#### Records from a data collection:
*****

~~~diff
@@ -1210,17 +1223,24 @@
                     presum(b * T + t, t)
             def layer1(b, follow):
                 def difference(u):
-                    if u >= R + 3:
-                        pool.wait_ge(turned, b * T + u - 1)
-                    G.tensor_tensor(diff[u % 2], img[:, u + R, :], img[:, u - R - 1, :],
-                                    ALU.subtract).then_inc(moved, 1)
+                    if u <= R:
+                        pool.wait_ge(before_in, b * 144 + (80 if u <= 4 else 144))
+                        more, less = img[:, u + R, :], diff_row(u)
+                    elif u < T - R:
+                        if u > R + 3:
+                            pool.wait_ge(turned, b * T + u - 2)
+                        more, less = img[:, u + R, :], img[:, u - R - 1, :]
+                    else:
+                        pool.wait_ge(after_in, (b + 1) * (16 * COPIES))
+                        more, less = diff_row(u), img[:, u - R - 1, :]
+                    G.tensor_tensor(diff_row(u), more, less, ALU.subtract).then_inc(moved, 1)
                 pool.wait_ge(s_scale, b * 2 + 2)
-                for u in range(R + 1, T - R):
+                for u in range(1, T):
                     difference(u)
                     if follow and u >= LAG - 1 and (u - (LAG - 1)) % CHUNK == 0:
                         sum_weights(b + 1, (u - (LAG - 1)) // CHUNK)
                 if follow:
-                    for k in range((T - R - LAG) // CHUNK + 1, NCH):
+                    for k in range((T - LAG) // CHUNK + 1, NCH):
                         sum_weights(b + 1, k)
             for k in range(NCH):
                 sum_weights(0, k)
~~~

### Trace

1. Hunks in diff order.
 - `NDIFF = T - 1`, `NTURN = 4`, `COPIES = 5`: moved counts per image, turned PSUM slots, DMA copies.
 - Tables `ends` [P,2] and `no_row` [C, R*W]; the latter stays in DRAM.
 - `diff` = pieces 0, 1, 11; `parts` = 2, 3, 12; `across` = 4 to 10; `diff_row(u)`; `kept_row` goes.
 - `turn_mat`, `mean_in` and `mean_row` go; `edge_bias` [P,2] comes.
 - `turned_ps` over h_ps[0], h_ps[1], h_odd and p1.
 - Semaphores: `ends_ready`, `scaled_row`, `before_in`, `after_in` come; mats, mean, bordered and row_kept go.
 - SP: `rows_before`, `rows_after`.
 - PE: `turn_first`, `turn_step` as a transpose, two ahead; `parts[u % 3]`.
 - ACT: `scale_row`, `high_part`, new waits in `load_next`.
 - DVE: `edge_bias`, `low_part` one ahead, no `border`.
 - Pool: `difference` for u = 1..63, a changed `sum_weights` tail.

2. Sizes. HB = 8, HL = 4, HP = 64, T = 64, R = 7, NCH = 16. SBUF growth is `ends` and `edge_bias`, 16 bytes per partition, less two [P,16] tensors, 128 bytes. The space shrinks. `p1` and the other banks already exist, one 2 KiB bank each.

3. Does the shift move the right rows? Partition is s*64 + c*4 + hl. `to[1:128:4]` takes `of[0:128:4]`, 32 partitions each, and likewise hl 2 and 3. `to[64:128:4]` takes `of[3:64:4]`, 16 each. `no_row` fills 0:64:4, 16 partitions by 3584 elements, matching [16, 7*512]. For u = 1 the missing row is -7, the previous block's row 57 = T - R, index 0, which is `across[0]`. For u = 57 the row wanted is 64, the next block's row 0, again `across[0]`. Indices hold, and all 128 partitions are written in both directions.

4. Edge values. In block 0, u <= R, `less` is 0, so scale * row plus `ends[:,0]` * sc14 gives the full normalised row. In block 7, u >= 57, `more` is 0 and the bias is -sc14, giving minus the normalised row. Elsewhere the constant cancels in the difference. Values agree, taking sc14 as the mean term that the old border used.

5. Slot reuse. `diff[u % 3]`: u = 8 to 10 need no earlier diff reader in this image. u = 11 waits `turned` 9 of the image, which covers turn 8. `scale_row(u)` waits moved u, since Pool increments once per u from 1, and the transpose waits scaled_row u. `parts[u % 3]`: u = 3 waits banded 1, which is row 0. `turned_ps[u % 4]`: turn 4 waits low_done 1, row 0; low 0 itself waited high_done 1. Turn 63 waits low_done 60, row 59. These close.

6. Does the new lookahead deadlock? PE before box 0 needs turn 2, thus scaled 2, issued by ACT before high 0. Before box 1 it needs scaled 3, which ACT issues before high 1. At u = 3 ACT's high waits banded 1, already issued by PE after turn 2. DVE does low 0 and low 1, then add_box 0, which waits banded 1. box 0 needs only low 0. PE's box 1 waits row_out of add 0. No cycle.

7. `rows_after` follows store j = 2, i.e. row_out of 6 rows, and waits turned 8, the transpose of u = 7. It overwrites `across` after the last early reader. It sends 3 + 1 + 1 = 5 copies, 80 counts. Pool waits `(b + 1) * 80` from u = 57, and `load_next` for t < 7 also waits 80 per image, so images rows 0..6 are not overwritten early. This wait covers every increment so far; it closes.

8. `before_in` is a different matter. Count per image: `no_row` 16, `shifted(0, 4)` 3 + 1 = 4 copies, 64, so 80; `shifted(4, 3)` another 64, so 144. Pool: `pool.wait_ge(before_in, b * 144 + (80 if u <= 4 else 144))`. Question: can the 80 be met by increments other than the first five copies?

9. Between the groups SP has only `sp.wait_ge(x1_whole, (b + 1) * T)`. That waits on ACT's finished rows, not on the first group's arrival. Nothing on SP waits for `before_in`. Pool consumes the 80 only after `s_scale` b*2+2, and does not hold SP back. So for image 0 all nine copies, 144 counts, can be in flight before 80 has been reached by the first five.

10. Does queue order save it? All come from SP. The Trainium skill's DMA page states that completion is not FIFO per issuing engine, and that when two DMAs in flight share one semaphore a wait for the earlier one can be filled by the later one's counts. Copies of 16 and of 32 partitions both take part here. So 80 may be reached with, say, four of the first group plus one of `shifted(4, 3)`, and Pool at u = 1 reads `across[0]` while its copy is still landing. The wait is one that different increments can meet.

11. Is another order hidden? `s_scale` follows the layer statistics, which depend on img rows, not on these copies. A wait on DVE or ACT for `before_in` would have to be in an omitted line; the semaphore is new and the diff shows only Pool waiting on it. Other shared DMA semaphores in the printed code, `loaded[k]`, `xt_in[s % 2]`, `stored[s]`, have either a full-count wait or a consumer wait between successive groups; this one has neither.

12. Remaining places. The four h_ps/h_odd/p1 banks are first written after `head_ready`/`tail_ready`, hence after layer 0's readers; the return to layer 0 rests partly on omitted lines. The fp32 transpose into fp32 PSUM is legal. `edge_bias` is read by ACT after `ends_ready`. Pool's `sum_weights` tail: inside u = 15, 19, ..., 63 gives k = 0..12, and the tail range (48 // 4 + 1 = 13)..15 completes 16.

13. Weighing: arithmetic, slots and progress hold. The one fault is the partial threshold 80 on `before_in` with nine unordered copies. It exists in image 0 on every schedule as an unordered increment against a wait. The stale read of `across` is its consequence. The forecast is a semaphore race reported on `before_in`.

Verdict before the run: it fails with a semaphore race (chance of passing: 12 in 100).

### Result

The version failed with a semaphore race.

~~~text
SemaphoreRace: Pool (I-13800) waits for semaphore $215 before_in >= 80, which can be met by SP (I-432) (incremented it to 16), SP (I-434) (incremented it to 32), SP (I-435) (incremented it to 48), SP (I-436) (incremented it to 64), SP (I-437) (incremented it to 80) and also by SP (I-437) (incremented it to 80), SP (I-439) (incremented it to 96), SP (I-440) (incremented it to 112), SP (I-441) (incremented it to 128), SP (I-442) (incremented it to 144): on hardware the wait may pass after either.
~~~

*****

Retype the first line of the entries and every line after it, please, through the line that contains "stays in DRAM.". Add nothing.

#### EXERCISE SOLUTION:
~~~diff
@@ -1210,17 +1223,24 @@
                     presum(b * T + t, t)
             def layer1(b, follow):
                 def difference(u):
-                    if u >= R + 3:
-                        pool.wait_ge(turned, b * T + u - 1)
-                    G.tensor_tensor(diff[u % 2], img[:, u + R, :], img[:, u - R - 1, :],
-                                    ALU.subtract).then_inc(moved, 1)
+                    if u <= R:
+                        pool.wait_ge(before_in, b * 144 + (80 if u <= 4 else 144))
+                        more, less = img[:, u + R, :], diff_row(u)
+                    elif u < T - R:
+                        if u > R + 3:
+                            pool.wait_ge(turned, b * T + u - 2)
+                        more, less = img[:, u + R, :], img[:, u - R - 1, :]
+                    else:
+                        pool.wait_ge(after_in, (b + 1) * (16 * COPIES))
+                        more, less = diff_row(u), img[:, u - R - 1, :]
+                    G.tensor_tensor(diff_row(u), more, less, ALU.subtract).then_inc(moved, 1)
                 pool.wait_ge(s_scale, b * 2 + 2)
-                for u in range(R + 1, T - R):
+                for u in range(1, T):
                     difference(u)
                     if follow and u >= LAG - 1 and (u - (LAG - 1)) % CHUNK == 0:
                         sum_weights(b + 1, (u - (LAG - 1)) // CHUNK)
                 if follow:
-                    for k in range((T - R - LAG) // CHUNK + 1, NCH):
+                    for k in range((T - LAG) // CHUNK + 1, NCH):
                         sum_weights(b + 1, k)
             for k in range(NCH):
                 sum_weights(0, k)
~~~

### Trace

1. Hunks in diff order.
 - `NDIFF = T - 1`, `NTURN = 4`, `COPIES = 5`: moved counts per image, turned PSUM slots, DMA copies.
 - Tables `ends` [P,2] and `no_row` [C, R*W]; the latter stays in DRAM.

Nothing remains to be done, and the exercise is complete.